The Four Commandments of Estate Planning


One of these days, I am going to go up a mountain somewhere and get the 10 commandments of estate planning. But, until then, I have at least four in my pocket.

I realized this as I was writing the latest Estate Planning Failures of the Rich and Famous. In the middle of one of the stories I mumbled that someone had broken Thou Shalt Update Your Estate and I saw that I had something there.

What’s on the list is not a big-shocker. That would be much like the 10 commandments we’re all familiar with. Not many people would be surprised by what’s on there, with the possible exception of “Honor Thy Father and Mother.” That is a good thing, no doubt, but a little bit of a head-scratcher that it made the Top 10.

Here they are: I. Thou shalt have a will. II. Thou shalt have a trust, (if you are fabulously wealthy and of great renown). III. Thou shalt update your plan. IV. Thou shalt have life insurance.

People seem to get the first one – famous people, at least. It’s become unusual to find a high-profile person of means died without a will. In the 1950s and 1960s when “live fast, die young and leave a good-looking corpse” became every rebel’s favorite phrase, they probably thought, “I’ll live fast, you’ll die young and I’ll get plastic surgery later.” But die some did and left behind a pretty ugly mess.

If celebrities and their advisors caught on, not all of the public did. Not many surveys are available on how much of the public does estate-planning, but the few that less than half of Americans have any estate planning done. A survey done for EZLaw in 2011 showed that 44 percent of Americans had something in place, although 60 percent though it was important. Advisors would do well to look among their current clients, if they don’t already ask in fact-finding.

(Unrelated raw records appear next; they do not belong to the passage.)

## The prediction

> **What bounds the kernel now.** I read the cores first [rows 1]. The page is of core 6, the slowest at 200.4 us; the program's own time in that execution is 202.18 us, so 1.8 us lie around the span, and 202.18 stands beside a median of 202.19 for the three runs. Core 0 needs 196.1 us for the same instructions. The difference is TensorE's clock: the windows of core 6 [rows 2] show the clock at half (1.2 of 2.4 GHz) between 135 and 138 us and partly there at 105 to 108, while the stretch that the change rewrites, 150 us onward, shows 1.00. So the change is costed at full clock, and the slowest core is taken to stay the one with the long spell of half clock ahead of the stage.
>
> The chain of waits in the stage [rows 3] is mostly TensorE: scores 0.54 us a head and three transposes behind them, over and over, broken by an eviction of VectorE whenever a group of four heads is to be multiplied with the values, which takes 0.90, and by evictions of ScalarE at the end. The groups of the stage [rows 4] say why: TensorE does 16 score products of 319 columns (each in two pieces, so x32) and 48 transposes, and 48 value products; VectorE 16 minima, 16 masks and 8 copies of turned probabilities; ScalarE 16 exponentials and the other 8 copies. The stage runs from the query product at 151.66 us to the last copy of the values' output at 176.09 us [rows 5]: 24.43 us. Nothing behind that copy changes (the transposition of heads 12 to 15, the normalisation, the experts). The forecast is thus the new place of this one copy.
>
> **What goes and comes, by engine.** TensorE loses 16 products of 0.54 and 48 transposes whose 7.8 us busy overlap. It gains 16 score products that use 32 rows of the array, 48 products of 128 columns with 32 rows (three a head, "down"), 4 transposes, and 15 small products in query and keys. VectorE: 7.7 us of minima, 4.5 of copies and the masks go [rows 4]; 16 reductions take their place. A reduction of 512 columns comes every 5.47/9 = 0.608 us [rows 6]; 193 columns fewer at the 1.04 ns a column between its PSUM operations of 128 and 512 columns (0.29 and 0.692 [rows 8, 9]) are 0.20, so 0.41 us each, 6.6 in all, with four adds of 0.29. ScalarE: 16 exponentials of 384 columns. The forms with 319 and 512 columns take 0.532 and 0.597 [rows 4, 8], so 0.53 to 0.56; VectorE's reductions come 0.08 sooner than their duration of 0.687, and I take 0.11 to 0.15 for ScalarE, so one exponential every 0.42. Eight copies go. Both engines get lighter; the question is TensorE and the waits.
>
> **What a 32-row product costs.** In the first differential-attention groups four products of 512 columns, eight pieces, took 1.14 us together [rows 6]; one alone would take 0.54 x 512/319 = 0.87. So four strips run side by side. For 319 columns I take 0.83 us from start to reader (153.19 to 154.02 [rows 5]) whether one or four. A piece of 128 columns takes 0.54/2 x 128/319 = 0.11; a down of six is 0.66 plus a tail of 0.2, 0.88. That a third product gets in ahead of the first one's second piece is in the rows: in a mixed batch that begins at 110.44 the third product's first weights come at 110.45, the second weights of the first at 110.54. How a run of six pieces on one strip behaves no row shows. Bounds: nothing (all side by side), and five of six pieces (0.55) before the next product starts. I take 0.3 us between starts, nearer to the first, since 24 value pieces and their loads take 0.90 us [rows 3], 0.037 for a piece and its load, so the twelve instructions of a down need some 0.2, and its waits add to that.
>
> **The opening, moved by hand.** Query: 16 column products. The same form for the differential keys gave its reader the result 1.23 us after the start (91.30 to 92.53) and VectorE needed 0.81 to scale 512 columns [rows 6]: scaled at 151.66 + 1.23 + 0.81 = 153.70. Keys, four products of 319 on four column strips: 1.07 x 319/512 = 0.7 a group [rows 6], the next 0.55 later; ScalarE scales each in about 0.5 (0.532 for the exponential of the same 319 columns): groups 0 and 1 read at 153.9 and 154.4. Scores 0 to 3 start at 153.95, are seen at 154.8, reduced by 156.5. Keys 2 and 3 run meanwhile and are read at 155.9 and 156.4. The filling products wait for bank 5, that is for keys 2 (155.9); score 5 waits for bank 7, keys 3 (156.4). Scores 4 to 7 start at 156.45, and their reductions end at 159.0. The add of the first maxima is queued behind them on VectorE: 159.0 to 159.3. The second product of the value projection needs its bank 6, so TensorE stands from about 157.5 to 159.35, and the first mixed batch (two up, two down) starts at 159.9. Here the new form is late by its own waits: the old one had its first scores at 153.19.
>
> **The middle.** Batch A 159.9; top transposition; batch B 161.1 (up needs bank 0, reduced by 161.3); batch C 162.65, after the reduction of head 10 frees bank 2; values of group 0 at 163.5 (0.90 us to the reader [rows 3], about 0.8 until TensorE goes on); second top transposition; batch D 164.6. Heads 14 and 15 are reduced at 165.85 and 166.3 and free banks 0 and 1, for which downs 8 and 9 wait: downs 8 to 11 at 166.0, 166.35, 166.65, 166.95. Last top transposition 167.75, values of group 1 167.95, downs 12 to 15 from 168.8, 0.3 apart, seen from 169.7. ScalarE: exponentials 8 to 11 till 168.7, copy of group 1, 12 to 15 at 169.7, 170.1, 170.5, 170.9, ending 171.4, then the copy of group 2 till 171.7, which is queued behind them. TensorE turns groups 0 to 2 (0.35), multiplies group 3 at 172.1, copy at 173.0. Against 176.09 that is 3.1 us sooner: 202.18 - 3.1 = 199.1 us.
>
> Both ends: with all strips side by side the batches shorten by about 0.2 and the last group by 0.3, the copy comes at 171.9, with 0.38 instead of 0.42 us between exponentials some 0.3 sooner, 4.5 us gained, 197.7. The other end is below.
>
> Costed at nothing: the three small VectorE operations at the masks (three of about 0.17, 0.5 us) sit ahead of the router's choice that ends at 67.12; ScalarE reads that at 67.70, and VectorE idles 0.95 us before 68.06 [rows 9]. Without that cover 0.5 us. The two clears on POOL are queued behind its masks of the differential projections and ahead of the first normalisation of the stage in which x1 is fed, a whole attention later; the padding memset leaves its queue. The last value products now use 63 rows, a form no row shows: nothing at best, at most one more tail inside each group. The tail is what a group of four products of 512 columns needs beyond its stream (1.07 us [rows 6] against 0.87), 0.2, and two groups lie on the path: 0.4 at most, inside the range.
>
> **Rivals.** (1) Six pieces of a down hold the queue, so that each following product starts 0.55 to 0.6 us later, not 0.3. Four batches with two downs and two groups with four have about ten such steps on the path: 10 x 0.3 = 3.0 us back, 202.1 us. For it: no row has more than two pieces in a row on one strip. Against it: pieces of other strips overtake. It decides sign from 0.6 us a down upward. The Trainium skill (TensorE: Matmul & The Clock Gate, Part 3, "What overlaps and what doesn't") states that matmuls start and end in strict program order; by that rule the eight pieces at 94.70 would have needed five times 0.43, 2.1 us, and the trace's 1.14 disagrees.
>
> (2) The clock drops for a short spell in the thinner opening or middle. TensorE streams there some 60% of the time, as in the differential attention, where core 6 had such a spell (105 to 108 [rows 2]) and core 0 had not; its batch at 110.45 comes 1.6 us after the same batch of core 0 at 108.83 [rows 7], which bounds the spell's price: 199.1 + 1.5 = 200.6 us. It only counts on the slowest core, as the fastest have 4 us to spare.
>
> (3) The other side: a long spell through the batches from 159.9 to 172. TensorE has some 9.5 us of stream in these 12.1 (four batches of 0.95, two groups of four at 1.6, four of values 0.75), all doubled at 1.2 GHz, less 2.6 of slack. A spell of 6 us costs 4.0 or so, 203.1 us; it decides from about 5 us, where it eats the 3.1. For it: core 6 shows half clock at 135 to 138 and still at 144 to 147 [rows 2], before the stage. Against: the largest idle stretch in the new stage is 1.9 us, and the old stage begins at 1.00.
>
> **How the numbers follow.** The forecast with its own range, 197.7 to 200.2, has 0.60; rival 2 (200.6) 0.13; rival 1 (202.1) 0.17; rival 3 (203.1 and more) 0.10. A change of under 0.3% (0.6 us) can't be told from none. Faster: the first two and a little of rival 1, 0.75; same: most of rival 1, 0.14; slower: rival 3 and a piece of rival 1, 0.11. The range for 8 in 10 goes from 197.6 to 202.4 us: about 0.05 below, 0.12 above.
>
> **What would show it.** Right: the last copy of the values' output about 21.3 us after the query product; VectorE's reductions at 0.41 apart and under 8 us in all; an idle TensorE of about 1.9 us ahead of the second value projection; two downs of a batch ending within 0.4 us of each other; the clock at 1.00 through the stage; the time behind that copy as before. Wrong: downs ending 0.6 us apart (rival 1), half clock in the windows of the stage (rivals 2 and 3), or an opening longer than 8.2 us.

Thou Shalt have a Trust is also important for any estate of means and particularly complicated ones. I know estate-planning attorneys and advisors get a little dreamy when they start discussing trusts. They start talking fast about all the possibilities, strategies and exotic names. OK, Crummey is more goofy than exotic, but there’s one for everything. They truly pity the fool who dies without one.

Thou Shalt Update Your Planning – that’s another one that commonly pops up. Forgotten heirs, scribbled promises and estranged assets all come banging on the door after the deceased is dispatched. Here is another easy way for advisors to help their clients while uncovering sales opportunities.

Then there’s Thou Shalt Have Life Insurance. This is good for everybody. The very poor should help their loved ones by providing burial costs and extra money to help through the bereavement and adjustment process. Families should have it to secure children’s future. Rich people should have it to provide liquidity while the probate process grinds on. And of course the really wealthy need it to offset estate taxes. It’s the answer to most estate planning problems!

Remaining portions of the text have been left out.